Pues lo que la peli nos cuenta es la vieja historia del hombre culto y arrogante, incapaz de experimentar amor real, frente a la “muchacha” sencilla y transparente, llena de vitalidad, verdadero sentido de la vida, a quien el hombre demasiado complejo ha perdido la capacidad de amar.

Es de nuevo el mito del corazoncito bueno y sintiente, maltratado por el cerebro pensante y malo. Pero en este caso el cerebro es un auténtico encanto. Amable, respetuoso, tranquilo, sonriente, detallista, sereno… ¡y sincero! Un cielo de chico. ¿Por qué no es esto suficiente para que la relación sea presentada como exitosa? Pues porque el pensamiento no está tratado en la película como una obsesión, sino como un virus. El problema de él no es que sea un obseso del autocontrol y el discurso racionalizador. El problema es que está contagiado por la enfermedad del pensar, y a lo primero que eso afecta es a la facultad de amar.

Así que, como no podía ser menos, ella (recuérdese que es un “ella” construido por un hombre, cuyo parecido físico con el protagonista es, además, sonrojante) como buena experta en amor por obra de la ciencia infusa de lo femenino, descubrirá un par de síntomas de tibieza invisibles a personajes menos maravillosos. De estos síntomas se seguirán los correspondientes pollos, en los que reforzará sus conclusiones con otras pruebas incontrovertibles, como no sentir celos (“todas mis parejas han sido celosas. Antes me parecían pesados, pero ahora lo echo de menos”) y, por último, comprobaremos que su vida queda devastada con toda naturalidad.

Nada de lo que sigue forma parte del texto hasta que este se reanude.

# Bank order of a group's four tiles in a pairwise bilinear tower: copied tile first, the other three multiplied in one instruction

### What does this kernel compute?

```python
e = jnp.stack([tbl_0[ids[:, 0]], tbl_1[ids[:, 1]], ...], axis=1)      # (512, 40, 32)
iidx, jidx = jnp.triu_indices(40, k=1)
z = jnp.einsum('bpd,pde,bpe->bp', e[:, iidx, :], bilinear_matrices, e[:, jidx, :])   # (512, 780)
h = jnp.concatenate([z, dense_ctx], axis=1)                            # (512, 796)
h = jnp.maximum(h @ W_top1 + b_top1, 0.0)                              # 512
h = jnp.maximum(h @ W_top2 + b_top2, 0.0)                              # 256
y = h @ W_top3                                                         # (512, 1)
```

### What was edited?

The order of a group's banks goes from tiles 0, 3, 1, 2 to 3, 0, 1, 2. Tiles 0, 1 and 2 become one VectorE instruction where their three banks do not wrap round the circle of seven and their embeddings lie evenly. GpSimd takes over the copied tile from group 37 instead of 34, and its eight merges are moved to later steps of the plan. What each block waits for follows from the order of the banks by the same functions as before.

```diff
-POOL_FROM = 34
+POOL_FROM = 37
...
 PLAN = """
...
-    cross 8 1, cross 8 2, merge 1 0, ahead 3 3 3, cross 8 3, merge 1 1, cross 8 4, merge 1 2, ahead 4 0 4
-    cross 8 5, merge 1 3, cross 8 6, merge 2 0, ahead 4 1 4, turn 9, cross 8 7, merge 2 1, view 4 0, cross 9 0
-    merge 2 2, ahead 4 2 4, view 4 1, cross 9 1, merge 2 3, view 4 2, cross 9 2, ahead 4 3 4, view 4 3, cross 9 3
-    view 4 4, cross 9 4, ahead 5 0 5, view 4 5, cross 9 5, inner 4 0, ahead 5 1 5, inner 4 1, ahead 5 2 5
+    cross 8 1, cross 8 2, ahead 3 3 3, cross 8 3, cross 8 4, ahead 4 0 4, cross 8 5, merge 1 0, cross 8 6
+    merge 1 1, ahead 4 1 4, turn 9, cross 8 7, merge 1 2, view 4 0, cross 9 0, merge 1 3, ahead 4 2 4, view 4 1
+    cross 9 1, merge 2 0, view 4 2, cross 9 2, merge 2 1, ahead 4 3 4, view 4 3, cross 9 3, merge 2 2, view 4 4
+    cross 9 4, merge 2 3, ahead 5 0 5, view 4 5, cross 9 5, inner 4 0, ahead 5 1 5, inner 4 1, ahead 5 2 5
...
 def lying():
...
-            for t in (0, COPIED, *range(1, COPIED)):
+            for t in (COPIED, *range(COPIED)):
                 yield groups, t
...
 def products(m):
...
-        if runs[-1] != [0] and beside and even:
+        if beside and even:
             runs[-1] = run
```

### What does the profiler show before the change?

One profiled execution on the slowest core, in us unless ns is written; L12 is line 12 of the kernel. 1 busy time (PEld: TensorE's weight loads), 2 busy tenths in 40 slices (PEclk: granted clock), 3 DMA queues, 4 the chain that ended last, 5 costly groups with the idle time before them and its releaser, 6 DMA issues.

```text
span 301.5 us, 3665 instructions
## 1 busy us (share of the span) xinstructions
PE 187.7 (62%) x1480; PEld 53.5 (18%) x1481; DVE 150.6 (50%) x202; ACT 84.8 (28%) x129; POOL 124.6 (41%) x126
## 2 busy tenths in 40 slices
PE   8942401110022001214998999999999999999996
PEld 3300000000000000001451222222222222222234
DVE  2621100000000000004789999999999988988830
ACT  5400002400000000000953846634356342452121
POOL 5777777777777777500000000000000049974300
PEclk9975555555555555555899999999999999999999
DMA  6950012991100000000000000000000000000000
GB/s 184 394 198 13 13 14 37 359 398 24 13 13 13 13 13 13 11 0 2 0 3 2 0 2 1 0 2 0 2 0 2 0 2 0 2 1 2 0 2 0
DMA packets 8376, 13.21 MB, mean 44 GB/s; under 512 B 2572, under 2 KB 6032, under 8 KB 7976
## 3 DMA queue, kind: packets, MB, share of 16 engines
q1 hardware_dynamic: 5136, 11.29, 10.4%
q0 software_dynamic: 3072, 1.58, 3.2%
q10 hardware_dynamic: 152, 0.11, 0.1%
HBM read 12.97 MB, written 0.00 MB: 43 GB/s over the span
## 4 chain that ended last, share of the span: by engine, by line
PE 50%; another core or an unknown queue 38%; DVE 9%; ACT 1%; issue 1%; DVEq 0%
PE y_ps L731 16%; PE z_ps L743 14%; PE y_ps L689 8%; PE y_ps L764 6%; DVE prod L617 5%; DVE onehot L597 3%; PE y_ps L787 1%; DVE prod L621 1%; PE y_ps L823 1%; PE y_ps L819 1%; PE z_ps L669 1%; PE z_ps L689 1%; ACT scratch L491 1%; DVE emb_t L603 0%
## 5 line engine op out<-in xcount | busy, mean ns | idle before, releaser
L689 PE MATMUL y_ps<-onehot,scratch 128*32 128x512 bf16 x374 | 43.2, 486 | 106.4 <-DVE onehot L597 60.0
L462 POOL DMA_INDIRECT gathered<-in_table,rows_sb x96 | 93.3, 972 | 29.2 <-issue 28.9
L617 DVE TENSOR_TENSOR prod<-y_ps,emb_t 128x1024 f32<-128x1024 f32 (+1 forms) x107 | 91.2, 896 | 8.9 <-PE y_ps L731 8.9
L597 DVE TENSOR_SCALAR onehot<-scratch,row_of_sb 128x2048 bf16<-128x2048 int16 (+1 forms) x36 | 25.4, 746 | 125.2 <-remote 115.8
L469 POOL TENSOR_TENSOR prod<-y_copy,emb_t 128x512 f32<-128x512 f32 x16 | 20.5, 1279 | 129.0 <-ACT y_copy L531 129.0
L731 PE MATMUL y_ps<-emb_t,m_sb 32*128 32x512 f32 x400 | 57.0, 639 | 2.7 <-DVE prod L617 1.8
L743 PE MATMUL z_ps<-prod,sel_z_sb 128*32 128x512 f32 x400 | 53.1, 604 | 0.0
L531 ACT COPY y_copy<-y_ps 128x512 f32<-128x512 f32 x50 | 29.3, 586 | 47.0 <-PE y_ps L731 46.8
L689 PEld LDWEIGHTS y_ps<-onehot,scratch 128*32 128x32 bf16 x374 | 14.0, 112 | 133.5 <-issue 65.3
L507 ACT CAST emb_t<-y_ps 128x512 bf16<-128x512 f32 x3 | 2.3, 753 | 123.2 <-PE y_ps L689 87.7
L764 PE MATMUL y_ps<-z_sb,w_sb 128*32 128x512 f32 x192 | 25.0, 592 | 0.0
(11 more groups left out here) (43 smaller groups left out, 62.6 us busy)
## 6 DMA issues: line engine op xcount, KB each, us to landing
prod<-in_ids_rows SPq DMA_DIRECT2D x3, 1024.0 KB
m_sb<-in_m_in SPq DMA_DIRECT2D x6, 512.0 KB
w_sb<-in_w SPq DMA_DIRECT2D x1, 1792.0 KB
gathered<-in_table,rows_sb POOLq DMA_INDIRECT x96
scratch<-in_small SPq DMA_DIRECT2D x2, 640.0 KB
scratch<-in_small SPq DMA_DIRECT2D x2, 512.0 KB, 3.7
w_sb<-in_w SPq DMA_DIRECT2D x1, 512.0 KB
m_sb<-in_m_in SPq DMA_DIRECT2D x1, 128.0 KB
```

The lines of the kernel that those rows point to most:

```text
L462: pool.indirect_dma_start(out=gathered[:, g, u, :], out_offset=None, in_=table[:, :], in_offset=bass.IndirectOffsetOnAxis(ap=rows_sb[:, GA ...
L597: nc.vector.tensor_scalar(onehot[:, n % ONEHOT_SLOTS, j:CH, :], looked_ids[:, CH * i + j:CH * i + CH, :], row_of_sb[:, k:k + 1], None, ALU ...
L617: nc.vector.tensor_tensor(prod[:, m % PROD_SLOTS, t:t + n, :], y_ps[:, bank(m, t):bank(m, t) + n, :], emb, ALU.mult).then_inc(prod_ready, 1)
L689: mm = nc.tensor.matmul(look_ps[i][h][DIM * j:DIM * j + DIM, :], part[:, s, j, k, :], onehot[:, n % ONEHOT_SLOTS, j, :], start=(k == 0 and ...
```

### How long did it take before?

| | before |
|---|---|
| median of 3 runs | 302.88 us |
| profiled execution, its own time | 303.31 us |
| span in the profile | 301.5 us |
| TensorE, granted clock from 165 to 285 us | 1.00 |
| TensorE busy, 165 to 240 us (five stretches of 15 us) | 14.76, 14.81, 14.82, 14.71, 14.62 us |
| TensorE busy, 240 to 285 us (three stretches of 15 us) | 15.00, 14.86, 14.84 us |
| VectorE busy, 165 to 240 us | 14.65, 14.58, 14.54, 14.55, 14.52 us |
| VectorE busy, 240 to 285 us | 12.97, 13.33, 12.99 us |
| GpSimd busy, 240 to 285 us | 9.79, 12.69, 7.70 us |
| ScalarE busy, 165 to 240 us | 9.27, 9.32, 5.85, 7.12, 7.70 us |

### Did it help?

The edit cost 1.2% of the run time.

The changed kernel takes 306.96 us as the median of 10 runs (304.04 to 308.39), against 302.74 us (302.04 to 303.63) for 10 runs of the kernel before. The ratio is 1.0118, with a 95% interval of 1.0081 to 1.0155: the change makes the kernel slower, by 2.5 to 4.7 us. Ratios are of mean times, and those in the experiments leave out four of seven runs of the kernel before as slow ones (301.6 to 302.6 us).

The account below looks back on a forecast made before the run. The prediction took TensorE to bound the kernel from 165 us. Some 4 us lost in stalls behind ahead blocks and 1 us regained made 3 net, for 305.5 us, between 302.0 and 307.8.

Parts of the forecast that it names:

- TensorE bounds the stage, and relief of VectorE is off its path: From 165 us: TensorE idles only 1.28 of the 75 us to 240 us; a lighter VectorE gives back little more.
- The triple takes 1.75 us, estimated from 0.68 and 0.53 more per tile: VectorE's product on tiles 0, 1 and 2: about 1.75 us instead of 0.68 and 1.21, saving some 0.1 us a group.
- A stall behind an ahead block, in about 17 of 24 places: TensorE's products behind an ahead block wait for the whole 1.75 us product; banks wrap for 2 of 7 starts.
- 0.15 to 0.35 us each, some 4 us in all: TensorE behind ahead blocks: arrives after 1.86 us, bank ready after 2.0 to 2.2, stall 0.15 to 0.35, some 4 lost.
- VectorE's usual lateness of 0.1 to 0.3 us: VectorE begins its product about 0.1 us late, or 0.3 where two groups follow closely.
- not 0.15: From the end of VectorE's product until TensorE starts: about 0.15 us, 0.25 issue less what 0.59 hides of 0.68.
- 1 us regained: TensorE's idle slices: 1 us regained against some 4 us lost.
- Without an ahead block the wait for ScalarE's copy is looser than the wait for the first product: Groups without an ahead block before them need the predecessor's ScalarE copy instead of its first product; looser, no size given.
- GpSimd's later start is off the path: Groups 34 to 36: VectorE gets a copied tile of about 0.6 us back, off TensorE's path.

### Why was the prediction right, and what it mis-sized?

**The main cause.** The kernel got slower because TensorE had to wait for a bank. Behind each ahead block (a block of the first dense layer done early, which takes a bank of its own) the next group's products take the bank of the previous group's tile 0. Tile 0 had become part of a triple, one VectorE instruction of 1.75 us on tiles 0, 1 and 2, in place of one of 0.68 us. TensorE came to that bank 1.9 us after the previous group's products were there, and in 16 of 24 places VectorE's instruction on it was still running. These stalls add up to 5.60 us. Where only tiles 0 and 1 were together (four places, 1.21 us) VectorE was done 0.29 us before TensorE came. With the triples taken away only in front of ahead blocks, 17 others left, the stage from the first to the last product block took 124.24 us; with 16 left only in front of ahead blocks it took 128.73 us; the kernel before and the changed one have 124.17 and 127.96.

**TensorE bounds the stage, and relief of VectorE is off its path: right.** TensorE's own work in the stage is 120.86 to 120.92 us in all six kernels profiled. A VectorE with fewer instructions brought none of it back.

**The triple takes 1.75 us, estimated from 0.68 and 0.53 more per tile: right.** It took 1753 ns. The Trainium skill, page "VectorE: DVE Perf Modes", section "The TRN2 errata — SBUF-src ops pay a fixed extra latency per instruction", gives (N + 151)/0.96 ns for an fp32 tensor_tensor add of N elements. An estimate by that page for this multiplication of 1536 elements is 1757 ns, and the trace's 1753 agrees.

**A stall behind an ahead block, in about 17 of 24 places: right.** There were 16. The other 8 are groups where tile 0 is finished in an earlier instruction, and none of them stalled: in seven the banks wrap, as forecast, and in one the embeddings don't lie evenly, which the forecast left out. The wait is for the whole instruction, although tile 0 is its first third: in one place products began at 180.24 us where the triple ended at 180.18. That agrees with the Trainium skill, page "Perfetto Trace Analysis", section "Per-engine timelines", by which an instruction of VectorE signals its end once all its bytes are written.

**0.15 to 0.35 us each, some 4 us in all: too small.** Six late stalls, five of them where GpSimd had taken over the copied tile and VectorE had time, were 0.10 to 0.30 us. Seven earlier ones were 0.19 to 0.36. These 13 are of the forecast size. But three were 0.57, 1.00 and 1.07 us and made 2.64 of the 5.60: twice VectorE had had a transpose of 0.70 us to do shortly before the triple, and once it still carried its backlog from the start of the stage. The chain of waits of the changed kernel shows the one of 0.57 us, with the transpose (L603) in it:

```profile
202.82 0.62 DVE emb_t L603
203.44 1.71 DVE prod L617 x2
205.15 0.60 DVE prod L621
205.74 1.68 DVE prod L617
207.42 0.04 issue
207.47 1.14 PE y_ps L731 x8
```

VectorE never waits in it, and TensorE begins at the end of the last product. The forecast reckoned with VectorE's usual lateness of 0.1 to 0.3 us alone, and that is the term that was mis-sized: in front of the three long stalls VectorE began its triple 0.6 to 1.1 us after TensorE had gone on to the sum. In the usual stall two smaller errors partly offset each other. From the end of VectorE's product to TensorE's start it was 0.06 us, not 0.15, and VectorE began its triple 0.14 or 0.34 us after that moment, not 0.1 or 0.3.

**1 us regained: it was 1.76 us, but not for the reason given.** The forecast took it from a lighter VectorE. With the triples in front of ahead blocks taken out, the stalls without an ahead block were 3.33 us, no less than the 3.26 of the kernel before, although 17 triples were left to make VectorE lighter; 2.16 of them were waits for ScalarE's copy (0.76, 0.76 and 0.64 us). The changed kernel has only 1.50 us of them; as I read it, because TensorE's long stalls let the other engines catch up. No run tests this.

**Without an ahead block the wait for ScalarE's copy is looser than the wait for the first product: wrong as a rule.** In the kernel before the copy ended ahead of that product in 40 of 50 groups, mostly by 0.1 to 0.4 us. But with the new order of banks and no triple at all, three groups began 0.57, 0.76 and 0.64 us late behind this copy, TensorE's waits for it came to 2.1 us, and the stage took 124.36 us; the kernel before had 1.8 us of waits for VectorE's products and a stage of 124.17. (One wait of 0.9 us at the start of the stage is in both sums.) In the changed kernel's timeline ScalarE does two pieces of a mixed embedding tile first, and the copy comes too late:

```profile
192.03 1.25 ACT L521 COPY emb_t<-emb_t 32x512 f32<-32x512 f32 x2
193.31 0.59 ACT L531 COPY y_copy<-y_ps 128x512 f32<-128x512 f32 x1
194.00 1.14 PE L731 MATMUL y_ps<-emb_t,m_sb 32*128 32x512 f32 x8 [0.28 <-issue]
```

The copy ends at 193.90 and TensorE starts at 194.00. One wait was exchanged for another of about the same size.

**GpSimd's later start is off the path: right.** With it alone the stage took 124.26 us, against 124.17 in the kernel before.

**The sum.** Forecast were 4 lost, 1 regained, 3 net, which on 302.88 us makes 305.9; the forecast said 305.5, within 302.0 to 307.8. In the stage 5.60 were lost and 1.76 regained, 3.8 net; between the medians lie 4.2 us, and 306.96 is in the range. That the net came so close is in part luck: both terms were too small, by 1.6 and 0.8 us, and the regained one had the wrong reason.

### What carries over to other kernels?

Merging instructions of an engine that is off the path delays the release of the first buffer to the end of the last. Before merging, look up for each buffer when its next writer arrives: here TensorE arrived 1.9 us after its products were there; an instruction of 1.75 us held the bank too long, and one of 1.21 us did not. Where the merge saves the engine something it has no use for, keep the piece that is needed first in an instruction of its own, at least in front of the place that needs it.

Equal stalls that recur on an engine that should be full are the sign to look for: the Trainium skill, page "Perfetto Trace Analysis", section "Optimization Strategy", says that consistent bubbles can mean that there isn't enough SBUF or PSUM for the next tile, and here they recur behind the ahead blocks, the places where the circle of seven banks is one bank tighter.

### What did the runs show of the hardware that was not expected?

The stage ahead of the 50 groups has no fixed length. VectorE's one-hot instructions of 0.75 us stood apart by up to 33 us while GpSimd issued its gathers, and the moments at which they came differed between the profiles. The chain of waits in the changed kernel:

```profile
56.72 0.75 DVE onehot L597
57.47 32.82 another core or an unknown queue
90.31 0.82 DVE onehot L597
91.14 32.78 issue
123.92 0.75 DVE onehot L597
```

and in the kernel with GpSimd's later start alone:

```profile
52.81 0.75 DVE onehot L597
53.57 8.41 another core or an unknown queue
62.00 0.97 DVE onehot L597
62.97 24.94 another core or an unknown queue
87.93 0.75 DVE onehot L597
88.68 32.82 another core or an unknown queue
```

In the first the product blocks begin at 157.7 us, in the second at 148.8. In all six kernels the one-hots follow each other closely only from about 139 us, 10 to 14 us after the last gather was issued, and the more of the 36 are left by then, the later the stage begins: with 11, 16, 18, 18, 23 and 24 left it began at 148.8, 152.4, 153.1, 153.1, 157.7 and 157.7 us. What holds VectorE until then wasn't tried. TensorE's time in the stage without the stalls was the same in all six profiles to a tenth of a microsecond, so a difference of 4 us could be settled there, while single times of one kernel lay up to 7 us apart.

En definitiva, que un señor intelectual nos cuenta la historia de un señor intelectual que se enrolla con una chica “sencilla”, a la que no deja de elogiar en ningún minuto del metraje, y a la que, debido a una patología incurable (llamada “consciencia”) no puede seguir en su justificadísimo desbarro amoroso, porque ya sabemos que una mujer sana y telúrica como dios manda se va de la pinza con el amor que es una gloria.

Y luego llega otro señor intelectual y nos dice que la peli “deja preguntas abiertas”.

imagen de la repugnante escena final, donde ella canta I will survive para dejar claro que una verdadera chica sencilla supera cualquier trauma amoroso, de modo que no debemos sentir remordimientos por el que le causemos.

¿Sabéis cuáles son las preguntas verdaderamente abiertas? El nombre de las verdaderas peluqueras, y qué es lo que piensan realmente de esta peli de mierda con la que se ha hipertrofiado el discurso autoexculpatorio masculino para la seducción y la invitación al amor abusivo como tecnología de extracción de vss. El “no eres tú, soy yo”. La verdadera peluquera del director, pero también la del crítico. Las damnificadas, en definitiva, y cómo contarían ellas esto mismo.